*REQUIRED WORK*: Output all records verbatim.

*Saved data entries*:

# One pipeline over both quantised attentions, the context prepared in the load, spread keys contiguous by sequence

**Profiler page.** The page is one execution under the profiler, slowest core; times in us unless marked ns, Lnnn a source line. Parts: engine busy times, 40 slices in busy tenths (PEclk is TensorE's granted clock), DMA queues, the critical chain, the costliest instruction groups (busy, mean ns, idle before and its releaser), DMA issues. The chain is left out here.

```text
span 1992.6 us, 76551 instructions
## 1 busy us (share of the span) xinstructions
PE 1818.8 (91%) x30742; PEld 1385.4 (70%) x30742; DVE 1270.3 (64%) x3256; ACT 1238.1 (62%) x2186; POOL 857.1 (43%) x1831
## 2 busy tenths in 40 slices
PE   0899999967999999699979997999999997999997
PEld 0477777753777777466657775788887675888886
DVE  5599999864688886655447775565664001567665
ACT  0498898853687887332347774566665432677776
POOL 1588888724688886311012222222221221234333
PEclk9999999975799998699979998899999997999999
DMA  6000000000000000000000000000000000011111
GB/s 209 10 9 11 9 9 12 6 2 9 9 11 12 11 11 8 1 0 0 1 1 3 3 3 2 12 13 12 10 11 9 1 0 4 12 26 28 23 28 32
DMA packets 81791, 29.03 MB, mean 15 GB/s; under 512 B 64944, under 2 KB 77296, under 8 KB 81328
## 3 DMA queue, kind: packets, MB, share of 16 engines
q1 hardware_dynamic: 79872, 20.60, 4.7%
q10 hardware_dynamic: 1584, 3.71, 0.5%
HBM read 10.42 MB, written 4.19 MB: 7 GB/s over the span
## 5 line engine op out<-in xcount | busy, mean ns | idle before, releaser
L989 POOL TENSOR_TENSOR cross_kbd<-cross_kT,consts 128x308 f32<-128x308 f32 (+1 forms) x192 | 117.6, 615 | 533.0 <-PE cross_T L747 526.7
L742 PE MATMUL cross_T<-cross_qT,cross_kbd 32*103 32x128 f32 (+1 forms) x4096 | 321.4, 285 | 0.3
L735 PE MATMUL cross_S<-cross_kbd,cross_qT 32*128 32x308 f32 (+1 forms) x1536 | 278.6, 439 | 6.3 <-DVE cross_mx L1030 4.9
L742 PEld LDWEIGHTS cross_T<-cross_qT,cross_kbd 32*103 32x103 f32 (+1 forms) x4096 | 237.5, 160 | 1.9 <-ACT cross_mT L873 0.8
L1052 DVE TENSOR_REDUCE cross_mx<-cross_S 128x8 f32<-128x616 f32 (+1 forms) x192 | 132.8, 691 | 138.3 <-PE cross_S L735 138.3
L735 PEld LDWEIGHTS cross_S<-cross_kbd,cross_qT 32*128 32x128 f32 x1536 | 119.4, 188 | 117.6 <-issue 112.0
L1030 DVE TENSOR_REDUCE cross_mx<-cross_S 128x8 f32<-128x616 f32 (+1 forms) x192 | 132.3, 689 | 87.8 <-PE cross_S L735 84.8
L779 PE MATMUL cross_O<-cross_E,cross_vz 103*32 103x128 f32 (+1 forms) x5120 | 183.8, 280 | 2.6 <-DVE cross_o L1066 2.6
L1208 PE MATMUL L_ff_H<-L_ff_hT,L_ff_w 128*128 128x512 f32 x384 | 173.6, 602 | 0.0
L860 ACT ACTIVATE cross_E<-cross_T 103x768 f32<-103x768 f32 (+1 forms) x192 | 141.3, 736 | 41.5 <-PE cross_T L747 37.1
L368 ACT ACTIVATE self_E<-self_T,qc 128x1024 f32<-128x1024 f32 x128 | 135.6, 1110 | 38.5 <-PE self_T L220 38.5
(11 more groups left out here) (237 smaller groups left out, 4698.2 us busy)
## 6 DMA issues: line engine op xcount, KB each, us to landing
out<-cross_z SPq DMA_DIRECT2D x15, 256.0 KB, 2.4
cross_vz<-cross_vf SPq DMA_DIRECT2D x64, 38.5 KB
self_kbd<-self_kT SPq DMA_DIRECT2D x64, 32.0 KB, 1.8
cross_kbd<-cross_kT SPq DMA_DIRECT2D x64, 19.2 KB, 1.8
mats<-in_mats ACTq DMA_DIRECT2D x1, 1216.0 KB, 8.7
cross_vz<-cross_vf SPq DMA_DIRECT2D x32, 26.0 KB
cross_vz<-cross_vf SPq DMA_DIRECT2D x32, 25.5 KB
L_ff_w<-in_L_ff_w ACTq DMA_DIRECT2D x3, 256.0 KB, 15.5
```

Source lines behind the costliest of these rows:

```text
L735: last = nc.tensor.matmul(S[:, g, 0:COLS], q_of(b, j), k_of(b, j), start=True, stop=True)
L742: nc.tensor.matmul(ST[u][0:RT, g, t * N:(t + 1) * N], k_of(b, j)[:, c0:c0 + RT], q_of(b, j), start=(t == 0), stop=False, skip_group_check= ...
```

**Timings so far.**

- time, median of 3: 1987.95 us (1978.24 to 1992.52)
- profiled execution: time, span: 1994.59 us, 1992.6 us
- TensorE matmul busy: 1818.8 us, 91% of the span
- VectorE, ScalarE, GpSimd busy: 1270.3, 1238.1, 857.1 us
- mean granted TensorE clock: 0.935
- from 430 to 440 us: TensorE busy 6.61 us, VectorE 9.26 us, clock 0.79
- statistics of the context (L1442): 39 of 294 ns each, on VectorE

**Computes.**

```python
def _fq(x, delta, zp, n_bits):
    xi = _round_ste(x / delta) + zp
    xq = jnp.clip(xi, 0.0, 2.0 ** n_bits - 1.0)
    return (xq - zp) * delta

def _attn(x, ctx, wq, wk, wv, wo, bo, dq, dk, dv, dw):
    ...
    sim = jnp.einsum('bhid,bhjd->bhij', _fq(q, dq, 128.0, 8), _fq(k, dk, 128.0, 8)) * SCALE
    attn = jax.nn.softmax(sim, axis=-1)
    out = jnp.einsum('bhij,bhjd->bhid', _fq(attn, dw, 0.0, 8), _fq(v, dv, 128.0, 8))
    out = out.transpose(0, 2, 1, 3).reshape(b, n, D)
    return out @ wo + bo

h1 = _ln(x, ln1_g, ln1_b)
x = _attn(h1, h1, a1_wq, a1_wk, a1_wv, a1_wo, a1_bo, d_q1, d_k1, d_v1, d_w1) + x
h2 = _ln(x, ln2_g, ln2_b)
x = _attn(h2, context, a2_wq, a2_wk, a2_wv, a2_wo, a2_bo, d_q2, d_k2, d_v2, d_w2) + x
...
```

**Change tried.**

*YOUR SOLUTION*:
# One pipeline over both quantised attentions, the context prepared in the load, spread keys contiguous by sequence

**Profiler page.** The page is one execution under the profiler, slowest core; times in us unless marked ns, Lnnn a source line. Parts: engine busy times, 40 slices in busy tenths (PEclk is TensorE's granted clock), DMA queues, the critical chain, the costliest instruction groups (busy, mean ns, idle before and its releaser), DMA issues. The chain is left out here.

```text
span 1992.6 us, 76551 instructions
## 1 busy us (share of the span) xinstructions
PE 1818.8 (91%) x30742; PEld 1385.4 (70%) x30742; DVE 1270.3 (64%) x3256; ACT 1238.1 (62%) x2186; POOL 857.1 (43%) x1831
## 2 busy tenths in 40 slices
PE   0899999967999999699979997999999997999997
PEld 0477777753777777466657775788887675888886
DVE  5599999864688886655447775565664001567665
ACT  0498898853687887332347774566665432677776
POOL 1588888724688886311012222222221221234333
PEclk9999999975799998699979998899999997999999
DMA  6000000000000000000000000000000000011111
GB/s 209 10 9 11 9 9 12 6 2 9 9 11 12 11 11 8 1 0 0 1 1 3 3 3 2 12 13 12 10 11 9 1 0 4 12 26 28 23 28 32
DMA packets 81791, 29.03 MB, mean 15 GB/s; under 512 B 64944, under 2 KB 77296, under 8 KB 81328
## 3 DMA queue, kind: packets, MB, share of 16 engines
q1 hardware_dynamic: 79872, 20.60, 4.7%
q10 hardware_dynamic: 1584, 3.71, 0.5%
HBM read 10.42 MB, written 4.19 MB: 7 GB/s over the span
## 5 line engine op out<-in xcount | busy, mean ns | idle before, releaser
L989 POOL TENSOR_TENSOR cross_kbd<-cross_kT,consts 128x308 f32<-128x308 f32 (+1 forms) x192 | 117.6, 615 | 533.0 <-PE cross_T L747 526.7
L742 PE MATMUL cross_T<-cross_qT,cross_kbd 32*103 32x128 f32 (+1 forms) x4096 | 321.4, 285 | 0.3
L735 PE MATMUL cross_S<-cross_kbd,cross_qT 32*128 32x308 f32 (+1 forms) x1536 | 278.6, 439 | 6.3 <-DVE cross_mx L1030 4.9
L742 PEld LDWEIGHTS cross_T<-cross_qT,cross_kbd 32*103 32x103 f32 (+1 forms) x4096 | 237.5, 160 | 1.9 <-ACT cross_mT L873 0.8
L1052 DVE TENSOR_REDUCE cross_mx<-cross_S 128x8 f32<-128x616 f32 (+1 forms) x192 | 132.8, 691 | 138.3 <-PE cross_S L735 138.3
L735 PEld LDWEIGHTS cross_S<-cross_kbd,cross_qT 32*128 32x128 f32 x1536 | 119.4, 188 | 117.6 <-issue 112.0
L1030 DVE TENSOR_REDUCE cross_mx<-cross_S 128x8 f32<-128x616 f32 (+1 forms) x192 | 132.3, 689 | 87.8 <-PE cross_S L735 84.8
L779 PE MATMUL cross_O<-cross_E,cross_vz 103*32 103x128 f32 (+1 forms) x5120 | 183.8, 280 | 2.6 <-DVE cross_o L1066 2.6
L1208 PE MATMUL L_ff_H<-L_ff_hT,L_ff_w 128*128 128x512 f32 x384 | 173.6, 602 | 0.0
L860 ACT ACTIVATE cross_E<-cross_T 103x768 f32<-103x768 f32 (+1 forms) x192 | 141.3, 736 | 41.5 <-PE cross_T L747 37.1
L368 ACT ACTIVATE self_E<-self_T,qc 128x1024 f32<-128x1024 f32 x128 | 135.6, 1110 | 38.5 <-PE self_T L220 38.5
(11 more groups left out here) (237 smaller groups left out, 4698.2 us busy)
## 6 DMA issues: line engine op xcount, KB each, us to landing
out<-cross_z SPq DMA_DIRECT2D x15, 256.0 KB, 2.4
cross_vz<-cross_vf SPq DMA_DIRECT2D x64, 38.5 KB
self_kbd<-self_kT SPq DMA_DIRECT2D x64, 32.0 KB, 1.8
cross_kbd<-cross_kT SPq DMA_DIRECT2D x64, 19.2 KB, 1.8
mats<-in_mats ACTq DMA_DIRECT2D x1, 1216.0 KB, 8.7
cross_vz<-cross_vf SPq DMA_DIRECT2D x32, 26.0 KB
cross_vz<-cross_vf SPq DMA_DIRECT2D x32, 25.5 KB
L_ff_w<-in_L_ff_w ACTq DMA_DIRECT2D x3, 256.0 KB, 15.5
```

Source lines behind the costliest of these rows:

```text
L735: last = nc.tensor.matmul(S[:, g, 0:COLS], q_of(b, j), k_of(b, j), start=True, stop=True)
L742: nc.tensor.matmul(ST[u][0:RT, g, t * N:(t + 1) * N], k_of(b, j)[:, c0:c0 + RT], q_of(b, j), start=(t == 0), stop=False, skip_group_check= ...
```

**Timings so far.**

- time, median of 3: 1987.95 us (1978.24 to 1992.52)
- profiled execution: time, span: 1994.59 us, 1992.6 us
- TensorE matmul busy: 1818.8 us, 91% of the span
- VectorE, ScalarE, GpSimd busy: 1270.3, 1238.1, 857.1 us
- mean granted TensorE clock: 0.935
- from 430 to 440 us: TensorE busy 6.61 us, VectorE 9.26 us, clock 0.79
- statistics of the context (L1442): 39 of 294 ns each, on VectorE

**Computes.**

```python
def _fq(x, delta, zp, n_bits):
    xi = _round_ste(x / delta) + zp
    xq = jnp.clip(xi, 0.0, 2.0 ** n_bits - 1.0)
    return (xq - zp) * delta

def _attn(x, ctx, wq, wk, wv, wo, bo, dq, dk, dv, dw):
    ...
    sim = jnp.einsum('bhid,bhjd->bhij', _fq(q, dq, 128.0, 8), _fq(k, dk, 128.0, 8)) * SCALE
    attn = jax.nn.softmax(sim, axis=-1)
    out = jnp.einsum('bhij,bhjd->bhid', _fq(attn, dw, 0.0, 8), _fq(v, dv, 128.0, 8))
    out = out.transpose(0, 2, 1, 3).reshape(b, n, D)
    return out @ wo + bo

h1 = _ln(x, ln1_g, ln1_b)
x = _attn(h1, h1, a1_wq, a1_wk, a1_wv, a1_wo, a1_bo, d_q1, d_k1, d_v1, d_w1) + x
h2 = _ln(x, ln2_g, ln2_b)
x = _attn(h2, context, a2_wq, a2_wk, a2_wv, a2_wo, a2_bo, d_q2, d_k2, d_v2, d_w2) + x
...
```

**Change tried.**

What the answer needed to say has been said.